List items

Items from the current list are shown below.


13 Oct 2023 : Day 58 #
This morning I'm on the train to work after mulling the crash from yesterday. The line that's causing trouble, right at the top of the stack is this one:
    auto kind = widget::ThemeChangeKind(aData[0]);
I've intentionally included the line before as well here, because it doesn't look like the segmentation fault is happening inside ThemeChanged(), but instead is happening on the line before. Maybe the compiler optimised them together?

Looking at the parameters passed on the stack to PresShell::Observe() we can see that aData is a null pointer. So dereferencing it is going to cause a crash.

This is a "look-and-feel-changed" message, and the fact this has only started happening since we sorted out some of the JavaScript suggests that it's being triggered by something in the JavaScript. But that doesn't mean that's where the error is emanating from of course. It pleases me that the "look and feel" code is part of the code I had to mess around with earlier. That means it's somewhat of a known quantity.

The fact this is a "received" message means its origin is going to be masked by the message queue. This means there's no point looking further down the call stack to try to determine where it was sent from. Instead I'm going to grep the code for "look-and-feel-changed" and see what the possibilities are.

It's worth noting that there aren't any instances of this in the embedlite-embedding code, so this didn't come directly from the JavaScript we were just hacking around with.

There are quite a few in the gecko coded though:
$ grep -rIn ""look-and-feel-changed"" *
  os->AddObserver(this, "look-and-feel-changed", false);
  os->RemoveObserver(this, "look-and-feel-changed");
  if (!nsCRT::strcmp(aTopic, "look-and-feel-changed")) {
  Services.obs.addObserver(this, "look-and-feel-changed");
  Services.obs.removeObserver(this, "look-and-feel-changed");
  if (topic != "look-and-feel-changed") {
  obs->NotifyObservers(nullptr, "look-and-feel-changed", kind);
  obs->NotifyObservers(nullptr, "look-and-feel-changed", nullptr);
  +            obs->NotifyObservers(nullptr, "look-and-feel-changed", nullptr);
Only the last three of these are actually of interest. It's worth noting patch 0093 "Add support for prefers-color-scheme" is one of the ones we've applied.
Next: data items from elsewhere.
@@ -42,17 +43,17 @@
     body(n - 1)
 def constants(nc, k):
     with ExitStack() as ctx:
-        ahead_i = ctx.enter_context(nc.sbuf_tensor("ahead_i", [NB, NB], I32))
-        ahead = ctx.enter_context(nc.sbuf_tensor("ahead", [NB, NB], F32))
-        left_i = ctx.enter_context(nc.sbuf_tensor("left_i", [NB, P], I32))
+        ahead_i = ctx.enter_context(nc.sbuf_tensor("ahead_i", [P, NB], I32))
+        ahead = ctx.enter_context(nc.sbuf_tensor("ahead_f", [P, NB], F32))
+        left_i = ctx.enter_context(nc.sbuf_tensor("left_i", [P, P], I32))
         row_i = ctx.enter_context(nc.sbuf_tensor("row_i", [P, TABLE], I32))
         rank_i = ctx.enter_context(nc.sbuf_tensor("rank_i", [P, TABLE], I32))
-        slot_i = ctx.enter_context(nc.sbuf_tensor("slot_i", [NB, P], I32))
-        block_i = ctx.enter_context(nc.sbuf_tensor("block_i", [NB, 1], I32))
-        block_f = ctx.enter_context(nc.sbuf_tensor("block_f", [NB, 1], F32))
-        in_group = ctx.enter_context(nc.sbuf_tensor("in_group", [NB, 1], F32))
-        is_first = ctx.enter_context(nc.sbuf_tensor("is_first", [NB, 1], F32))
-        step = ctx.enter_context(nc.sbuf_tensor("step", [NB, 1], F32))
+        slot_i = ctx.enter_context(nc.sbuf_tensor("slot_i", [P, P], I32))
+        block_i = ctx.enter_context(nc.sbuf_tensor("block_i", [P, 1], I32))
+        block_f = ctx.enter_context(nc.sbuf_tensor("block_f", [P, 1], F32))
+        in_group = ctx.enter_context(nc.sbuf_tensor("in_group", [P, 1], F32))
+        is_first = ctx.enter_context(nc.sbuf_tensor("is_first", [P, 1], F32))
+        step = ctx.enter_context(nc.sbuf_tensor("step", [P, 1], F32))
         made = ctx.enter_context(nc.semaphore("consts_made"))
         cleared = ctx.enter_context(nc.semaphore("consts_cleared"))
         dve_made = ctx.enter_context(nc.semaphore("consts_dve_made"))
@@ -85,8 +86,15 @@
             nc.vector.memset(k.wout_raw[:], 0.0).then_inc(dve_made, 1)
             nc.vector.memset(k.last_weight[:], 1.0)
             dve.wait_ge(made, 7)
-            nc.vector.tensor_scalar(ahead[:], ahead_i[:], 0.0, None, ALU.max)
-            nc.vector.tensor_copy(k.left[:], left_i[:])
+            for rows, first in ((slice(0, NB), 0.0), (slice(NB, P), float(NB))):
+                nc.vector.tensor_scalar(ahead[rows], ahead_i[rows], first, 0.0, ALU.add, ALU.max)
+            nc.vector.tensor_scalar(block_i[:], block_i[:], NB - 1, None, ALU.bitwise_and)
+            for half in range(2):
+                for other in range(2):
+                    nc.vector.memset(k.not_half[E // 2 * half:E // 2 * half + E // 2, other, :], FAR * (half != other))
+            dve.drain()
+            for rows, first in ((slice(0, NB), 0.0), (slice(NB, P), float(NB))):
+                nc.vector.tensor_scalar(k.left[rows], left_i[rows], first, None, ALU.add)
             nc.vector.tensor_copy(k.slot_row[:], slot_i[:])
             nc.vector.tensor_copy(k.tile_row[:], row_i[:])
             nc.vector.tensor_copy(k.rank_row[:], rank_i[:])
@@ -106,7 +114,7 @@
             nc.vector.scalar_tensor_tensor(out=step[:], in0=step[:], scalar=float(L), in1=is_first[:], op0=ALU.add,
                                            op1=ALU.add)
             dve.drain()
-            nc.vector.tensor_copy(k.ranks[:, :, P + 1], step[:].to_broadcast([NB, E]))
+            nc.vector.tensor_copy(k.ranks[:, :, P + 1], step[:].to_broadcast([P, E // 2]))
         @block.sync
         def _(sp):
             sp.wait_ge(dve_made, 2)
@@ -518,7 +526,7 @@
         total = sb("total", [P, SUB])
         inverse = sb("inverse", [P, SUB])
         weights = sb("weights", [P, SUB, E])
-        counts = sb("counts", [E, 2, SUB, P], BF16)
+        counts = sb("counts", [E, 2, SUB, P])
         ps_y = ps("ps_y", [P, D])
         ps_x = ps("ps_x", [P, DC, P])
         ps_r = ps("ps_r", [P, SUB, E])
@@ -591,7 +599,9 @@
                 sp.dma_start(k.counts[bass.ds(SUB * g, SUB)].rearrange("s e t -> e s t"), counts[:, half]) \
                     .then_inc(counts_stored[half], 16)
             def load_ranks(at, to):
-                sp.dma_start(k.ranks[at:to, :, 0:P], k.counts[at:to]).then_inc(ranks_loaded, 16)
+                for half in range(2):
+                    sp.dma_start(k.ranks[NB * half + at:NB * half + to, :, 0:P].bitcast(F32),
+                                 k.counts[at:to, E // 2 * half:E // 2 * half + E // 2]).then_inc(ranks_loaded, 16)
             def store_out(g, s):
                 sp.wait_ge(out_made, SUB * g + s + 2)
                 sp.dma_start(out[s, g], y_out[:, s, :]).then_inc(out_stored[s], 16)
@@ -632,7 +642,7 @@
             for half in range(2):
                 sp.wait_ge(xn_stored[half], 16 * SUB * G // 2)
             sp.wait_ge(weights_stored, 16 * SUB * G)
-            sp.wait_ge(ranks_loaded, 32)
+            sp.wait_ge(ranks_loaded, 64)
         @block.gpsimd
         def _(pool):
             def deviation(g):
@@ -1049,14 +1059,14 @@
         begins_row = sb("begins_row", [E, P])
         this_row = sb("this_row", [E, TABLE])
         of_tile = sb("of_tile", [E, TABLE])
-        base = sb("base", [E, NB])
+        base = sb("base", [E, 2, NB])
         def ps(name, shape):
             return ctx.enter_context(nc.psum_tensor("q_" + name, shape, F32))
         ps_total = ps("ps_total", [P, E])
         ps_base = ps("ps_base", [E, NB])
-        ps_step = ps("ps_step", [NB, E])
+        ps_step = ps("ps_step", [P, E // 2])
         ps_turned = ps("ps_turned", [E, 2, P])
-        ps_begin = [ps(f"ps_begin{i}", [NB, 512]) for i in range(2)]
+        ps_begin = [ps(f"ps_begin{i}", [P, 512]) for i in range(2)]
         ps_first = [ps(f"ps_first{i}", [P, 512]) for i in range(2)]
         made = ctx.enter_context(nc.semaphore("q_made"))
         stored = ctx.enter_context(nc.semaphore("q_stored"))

It adds support for dark mode, which doesn't seem essential for the build to complete so I'm not sure why I applied it, but there it is.

The line in nsLookAndFeel.cpp that also happens to be one of the lines added by the patch, is notable in that it sends in a nullptr for the data value. That could be the null value that PresShell is choking on.
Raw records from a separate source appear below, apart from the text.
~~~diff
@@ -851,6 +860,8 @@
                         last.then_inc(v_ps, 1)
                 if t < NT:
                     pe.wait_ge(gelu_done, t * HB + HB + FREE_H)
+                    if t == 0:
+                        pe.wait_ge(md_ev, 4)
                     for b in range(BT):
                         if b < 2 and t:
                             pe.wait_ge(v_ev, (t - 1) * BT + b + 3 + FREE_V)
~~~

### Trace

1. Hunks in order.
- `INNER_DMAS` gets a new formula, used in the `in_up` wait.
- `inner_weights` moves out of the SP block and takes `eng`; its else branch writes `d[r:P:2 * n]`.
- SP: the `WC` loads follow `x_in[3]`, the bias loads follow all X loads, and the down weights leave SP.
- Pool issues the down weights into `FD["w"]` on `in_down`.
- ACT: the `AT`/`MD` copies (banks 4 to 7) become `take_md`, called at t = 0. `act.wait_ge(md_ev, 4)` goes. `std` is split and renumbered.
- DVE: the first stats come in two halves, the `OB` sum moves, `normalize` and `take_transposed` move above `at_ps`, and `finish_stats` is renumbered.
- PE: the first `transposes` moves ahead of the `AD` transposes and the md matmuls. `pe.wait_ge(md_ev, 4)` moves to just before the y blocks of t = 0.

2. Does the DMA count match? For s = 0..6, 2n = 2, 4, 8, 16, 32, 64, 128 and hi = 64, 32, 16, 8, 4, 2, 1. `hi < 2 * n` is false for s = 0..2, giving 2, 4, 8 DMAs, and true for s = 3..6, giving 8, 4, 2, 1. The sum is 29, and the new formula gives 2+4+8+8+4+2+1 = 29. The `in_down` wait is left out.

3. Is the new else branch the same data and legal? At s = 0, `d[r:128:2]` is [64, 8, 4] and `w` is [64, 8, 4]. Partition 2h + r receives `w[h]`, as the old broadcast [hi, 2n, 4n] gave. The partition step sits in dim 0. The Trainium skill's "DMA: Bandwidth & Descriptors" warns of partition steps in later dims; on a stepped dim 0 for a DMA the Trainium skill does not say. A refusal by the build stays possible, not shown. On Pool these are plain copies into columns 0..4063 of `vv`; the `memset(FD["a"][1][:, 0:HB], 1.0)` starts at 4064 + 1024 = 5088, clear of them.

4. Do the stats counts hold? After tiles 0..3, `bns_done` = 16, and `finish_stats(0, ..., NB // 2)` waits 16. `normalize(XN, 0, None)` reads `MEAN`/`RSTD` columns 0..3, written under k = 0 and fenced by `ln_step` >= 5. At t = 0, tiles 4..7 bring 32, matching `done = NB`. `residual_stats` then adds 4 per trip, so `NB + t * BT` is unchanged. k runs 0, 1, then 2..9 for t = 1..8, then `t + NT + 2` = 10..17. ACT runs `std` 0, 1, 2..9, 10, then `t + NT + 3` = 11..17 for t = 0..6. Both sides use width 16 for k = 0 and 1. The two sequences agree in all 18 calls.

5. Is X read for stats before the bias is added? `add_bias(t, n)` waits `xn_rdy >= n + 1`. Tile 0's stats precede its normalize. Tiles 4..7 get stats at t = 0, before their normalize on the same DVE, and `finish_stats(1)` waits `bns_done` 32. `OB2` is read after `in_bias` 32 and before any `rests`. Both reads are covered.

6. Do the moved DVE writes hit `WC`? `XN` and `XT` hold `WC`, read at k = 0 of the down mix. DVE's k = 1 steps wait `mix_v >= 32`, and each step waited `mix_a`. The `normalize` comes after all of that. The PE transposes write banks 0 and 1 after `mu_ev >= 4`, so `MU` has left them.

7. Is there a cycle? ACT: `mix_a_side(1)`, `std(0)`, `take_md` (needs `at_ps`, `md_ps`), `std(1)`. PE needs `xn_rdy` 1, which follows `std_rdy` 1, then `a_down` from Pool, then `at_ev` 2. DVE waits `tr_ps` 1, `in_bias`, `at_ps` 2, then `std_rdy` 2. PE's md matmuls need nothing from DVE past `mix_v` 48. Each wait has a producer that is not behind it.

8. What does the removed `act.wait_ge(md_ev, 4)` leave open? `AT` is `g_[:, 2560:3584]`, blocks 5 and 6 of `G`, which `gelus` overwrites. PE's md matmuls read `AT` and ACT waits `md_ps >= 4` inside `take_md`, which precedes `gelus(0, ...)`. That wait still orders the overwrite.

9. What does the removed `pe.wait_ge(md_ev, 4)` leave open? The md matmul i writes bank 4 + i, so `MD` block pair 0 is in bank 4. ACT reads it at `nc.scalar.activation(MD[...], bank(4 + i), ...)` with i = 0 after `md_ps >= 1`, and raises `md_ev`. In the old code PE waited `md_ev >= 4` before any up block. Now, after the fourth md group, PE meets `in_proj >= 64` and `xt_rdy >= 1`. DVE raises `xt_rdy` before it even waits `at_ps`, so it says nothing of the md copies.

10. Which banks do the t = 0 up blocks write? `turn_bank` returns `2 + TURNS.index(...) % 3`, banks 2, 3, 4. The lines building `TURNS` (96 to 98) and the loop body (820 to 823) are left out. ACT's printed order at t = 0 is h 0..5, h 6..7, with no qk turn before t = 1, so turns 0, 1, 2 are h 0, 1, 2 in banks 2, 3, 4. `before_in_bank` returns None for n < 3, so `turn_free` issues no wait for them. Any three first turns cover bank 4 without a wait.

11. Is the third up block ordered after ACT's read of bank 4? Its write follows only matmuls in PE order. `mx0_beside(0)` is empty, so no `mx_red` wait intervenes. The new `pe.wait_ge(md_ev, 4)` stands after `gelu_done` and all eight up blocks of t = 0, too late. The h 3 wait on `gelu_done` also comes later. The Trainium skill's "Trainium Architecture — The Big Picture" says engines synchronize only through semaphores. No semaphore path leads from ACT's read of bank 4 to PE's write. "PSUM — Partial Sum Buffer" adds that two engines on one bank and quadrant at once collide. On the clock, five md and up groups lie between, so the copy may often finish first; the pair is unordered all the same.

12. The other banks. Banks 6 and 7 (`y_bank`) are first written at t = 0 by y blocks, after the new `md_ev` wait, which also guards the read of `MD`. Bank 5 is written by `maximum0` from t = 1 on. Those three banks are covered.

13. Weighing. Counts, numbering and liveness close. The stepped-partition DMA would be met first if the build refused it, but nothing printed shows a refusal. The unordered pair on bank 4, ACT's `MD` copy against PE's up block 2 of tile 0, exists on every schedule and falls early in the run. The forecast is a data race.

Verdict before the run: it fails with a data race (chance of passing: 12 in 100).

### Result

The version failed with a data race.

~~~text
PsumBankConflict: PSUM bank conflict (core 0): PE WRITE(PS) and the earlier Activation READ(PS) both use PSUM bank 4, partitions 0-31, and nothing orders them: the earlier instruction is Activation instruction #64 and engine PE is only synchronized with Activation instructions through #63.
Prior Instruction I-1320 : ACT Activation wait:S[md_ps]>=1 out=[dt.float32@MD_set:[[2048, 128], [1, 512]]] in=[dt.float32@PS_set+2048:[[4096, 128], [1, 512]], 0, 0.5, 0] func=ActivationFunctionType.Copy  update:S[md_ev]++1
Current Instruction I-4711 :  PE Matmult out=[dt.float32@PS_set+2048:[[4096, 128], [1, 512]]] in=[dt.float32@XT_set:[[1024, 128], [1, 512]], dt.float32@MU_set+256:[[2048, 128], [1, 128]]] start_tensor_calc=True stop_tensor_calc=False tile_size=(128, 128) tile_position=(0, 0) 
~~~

The patch hasn't changed since ESR 78 so I'm curious to know why it didn't cause trouble in previous versions. The answer to this lies in the PressShell code from ESR 78:
  if (!nsCRT::strcmp(aTopic, "look-and-feel-changed")) {
    return NS_OK;
Notice there's no kin parameter being passed in here. That means that what wasn't expecting a data parameter before, is expecting one now. Let's find out why that is.
$ git blame layout/base/PresShell.cpp -L 9873
bb457d5b09e9a layout/base/PresShell.cpp
  (Emilio Cobos Álvarez  2020-05-22 23:03:43 +0000  9873)
  if (!nsCRT::strcmp(aTopic, "look-and-feel-changed")) {
d622f54db0014 layout/base/PresShell.cpp
  (Emilio Cobos Álvarez  2020-10-27 10:24:40 +0000  9874)
  // See how LookAndFeel::NotifyChangedAllWindows encodes this.
0080b2b390d92 layout/base/PresShell.cpp
  (Emilio Cobos Álvarez  2021-05-13 01:53:08 +0200  9875)
  auto kind = widget::ThemeChangeKind(aData[0]);
d622f54db0014 layout/base/PresShell.cpp
  (Emilio Cobos Álvarez  2020-10-27 10:24:40 +0000  9876)
7f498141e7939 layout/base/PresShell.cpp
  (Adam Gashlin          2019-09-19 19:05:01 +0000  9877)
  return NS_OK;
7f498141e7939 layout/base/PresShell.cpp
  (Adam Gashlin          2019-09-19 19:05:01 +0000  9878)
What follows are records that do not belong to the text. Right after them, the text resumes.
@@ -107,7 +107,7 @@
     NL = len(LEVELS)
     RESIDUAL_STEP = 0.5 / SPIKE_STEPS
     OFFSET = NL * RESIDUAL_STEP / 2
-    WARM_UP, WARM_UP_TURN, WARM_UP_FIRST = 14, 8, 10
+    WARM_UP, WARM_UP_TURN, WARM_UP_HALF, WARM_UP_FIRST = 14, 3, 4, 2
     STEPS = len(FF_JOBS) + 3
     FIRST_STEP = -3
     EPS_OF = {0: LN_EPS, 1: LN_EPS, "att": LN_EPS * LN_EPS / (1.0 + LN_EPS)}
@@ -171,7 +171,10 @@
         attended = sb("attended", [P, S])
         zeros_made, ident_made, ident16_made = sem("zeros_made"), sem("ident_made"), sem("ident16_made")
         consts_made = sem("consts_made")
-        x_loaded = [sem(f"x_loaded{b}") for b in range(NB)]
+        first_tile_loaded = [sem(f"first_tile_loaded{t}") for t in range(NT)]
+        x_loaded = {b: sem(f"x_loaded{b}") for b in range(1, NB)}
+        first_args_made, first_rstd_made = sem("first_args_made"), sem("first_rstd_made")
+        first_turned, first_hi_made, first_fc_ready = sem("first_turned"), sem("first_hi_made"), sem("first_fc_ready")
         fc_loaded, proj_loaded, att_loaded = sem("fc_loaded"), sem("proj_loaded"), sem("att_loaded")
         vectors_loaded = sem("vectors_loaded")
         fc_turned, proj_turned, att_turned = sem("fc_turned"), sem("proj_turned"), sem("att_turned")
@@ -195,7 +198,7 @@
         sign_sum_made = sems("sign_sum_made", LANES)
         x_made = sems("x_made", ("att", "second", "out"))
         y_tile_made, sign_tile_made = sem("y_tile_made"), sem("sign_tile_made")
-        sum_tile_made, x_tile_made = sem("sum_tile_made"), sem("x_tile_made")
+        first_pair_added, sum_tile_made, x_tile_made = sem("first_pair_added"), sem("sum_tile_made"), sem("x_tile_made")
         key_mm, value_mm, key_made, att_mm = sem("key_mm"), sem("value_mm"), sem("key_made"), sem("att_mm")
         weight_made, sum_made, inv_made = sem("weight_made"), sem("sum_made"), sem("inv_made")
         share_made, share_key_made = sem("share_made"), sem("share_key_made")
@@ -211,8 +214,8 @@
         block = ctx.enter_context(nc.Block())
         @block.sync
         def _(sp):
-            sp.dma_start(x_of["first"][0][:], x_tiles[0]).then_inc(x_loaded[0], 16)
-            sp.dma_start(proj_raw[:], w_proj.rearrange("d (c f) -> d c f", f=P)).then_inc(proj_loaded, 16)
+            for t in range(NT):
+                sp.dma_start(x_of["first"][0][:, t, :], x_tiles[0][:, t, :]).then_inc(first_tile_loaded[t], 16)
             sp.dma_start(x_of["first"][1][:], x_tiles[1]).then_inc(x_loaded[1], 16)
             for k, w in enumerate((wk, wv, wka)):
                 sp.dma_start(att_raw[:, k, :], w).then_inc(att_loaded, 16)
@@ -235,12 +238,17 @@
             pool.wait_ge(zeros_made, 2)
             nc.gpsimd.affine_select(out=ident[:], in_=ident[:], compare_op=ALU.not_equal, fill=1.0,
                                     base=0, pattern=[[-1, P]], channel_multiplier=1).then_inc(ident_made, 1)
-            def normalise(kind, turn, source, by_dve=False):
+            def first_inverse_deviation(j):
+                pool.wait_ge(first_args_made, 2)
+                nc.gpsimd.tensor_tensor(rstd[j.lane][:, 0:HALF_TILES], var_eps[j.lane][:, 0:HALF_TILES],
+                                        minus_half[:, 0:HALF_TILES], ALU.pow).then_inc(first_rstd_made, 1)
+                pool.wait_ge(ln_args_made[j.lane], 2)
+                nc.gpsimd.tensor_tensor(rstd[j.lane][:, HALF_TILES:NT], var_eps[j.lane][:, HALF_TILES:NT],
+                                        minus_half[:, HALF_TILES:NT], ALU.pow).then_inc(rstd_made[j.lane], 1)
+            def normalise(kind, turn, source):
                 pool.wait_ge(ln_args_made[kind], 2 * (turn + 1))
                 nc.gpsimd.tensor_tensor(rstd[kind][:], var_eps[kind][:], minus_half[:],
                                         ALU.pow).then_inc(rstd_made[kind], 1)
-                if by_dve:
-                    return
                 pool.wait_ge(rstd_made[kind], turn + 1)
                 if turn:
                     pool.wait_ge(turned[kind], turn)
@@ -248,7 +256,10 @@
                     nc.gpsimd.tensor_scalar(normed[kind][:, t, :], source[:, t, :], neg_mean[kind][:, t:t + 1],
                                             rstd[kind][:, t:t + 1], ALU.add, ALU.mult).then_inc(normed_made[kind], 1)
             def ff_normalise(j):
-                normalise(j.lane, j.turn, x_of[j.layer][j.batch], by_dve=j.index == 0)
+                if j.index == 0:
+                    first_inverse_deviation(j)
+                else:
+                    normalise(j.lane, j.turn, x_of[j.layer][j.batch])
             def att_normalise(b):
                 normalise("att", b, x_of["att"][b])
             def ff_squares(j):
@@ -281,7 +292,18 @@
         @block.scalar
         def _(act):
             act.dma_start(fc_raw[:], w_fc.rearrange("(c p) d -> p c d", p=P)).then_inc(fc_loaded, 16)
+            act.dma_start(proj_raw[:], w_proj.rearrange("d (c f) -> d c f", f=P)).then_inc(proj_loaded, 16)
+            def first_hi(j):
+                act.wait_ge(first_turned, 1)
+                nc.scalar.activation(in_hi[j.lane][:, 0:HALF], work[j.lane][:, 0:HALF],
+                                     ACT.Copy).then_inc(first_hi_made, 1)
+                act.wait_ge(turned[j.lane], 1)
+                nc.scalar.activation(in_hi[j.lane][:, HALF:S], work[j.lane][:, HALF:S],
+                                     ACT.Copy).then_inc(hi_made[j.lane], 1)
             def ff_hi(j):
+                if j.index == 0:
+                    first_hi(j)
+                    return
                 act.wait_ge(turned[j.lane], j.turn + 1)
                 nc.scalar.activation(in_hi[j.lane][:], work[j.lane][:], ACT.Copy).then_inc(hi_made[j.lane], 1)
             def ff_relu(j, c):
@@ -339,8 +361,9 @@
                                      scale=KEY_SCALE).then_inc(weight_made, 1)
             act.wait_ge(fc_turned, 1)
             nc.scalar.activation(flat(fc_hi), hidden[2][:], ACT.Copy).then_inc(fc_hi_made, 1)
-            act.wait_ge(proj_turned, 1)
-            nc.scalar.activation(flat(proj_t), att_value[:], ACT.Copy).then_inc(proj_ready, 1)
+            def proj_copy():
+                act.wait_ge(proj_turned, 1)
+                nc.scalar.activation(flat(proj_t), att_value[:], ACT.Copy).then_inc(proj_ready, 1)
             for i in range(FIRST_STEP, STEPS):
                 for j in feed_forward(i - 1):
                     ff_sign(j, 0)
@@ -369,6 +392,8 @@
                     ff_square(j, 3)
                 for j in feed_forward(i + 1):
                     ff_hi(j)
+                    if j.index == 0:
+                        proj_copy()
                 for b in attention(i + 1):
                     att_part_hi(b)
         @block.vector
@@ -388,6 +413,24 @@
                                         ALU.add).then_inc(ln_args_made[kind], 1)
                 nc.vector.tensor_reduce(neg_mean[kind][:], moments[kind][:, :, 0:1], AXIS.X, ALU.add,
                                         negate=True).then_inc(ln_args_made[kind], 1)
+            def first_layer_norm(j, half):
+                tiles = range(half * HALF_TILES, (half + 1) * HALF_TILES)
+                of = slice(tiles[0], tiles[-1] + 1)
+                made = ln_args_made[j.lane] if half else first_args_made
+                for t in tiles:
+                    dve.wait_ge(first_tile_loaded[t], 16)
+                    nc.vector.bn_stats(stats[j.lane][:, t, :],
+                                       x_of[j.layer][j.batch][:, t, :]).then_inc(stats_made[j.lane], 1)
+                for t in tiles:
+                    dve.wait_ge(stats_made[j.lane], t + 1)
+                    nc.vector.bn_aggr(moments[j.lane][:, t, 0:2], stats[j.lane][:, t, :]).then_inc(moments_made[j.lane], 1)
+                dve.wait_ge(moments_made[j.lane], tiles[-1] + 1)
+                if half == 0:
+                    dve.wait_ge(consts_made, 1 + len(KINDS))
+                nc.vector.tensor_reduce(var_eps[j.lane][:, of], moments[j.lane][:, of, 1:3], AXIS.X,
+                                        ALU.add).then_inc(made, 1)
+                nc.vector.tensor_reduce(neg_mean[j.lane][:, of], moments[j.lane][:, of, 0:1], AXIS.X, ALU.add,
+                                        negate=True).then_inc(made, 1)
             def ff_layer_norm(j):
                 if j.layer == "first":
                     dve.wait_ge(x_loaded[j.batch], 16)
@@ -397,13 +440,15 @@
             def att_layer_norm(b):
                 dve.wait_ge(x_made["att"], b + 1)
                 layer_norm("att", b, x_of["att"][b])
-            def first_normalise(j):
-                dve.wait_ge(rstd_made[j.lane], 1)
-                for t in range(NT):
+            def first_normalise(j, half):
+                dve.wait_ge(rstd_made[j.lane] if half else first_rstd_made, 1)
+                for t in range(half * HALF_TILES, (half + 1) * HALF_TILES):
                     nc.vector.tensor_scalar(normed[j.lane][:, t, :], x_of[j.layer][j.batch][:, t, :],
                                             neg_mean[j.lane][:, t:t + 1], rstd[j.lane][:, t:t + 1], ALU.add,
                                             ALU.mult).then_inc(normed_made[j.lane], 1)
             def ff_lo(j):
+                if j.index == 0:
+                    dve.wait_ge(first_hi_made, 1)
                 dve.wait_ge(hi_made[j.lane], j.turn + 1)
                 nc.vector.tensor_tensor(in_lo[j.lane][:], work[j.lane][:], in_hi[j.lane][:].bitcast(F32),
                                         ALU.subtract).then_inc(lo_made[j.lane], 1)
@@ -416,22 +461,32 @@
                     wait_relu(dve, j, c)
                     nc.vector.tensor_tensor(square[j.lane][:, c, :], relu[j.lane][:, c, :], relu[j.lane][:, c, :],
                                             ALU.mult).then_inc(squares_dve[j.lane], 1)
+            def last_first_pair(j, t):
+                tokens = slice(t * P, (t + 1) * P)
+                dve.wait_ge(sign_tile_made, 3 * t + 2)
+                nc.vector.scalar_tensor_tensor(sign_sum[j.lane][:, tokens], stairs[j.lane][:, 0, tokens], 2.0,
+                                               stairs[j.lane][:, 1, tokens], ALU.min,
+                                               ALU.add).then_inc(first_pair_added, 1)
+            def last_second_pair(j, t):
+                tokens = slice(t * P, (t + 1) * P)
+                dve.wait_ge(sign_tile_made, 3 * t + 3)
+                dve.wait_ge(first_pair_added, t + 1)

$ git log -1 d622f54db0014
commit d622f54db00143472ac60aecf7e18728c6a5908c
Author: Emilio Cobos Álvarez 
Date:   Tue Oct 27 10:24:40 2020 +0000

    Bug 1668875 - Distinguish theme changes that can and cannot affect style/layout. r=tnikkel
    This should make the optimization landed earlier in this bug apply for
    some of the NotifyThemeChanged() calls in nsWindow.cpp which are causing
    all the extra invalidations.
    If we know that system colors/fonts didn't change, we can avoid doing a
    bunch of reflow work and the patch from earlier in the bug can avoid
    re-rasterizing images too.
    Differential Revision:
From this diff we can see there's a new file widget/ThemeChangeKind.h with a new enum:
enum class ThemeChangeKind : uint8_t {
  // This is the cheapest change, no need to forcibly recompute style and/or
  // layout.
  MediaQueriesOnly = 0,
  // Style needs to forcibly be recomputed because some of the stuff that may
  // have changed, like system colors, are reflected in the computed style but
  // not in the specified style.
  Style = 1 << 0,
  // Layout needs to forcibly be recomputed because some of the stuff that may
  // have changed is layout-dependent, like system font.
  Layout = 1 << 1,
  // The union of the two flags above.
  StyleAndLayout = Style | Layout,
  // For IPC serialization purposes.
  AllBits = Style | Layout,
The new parameter is supposed to be set as one of these enum values.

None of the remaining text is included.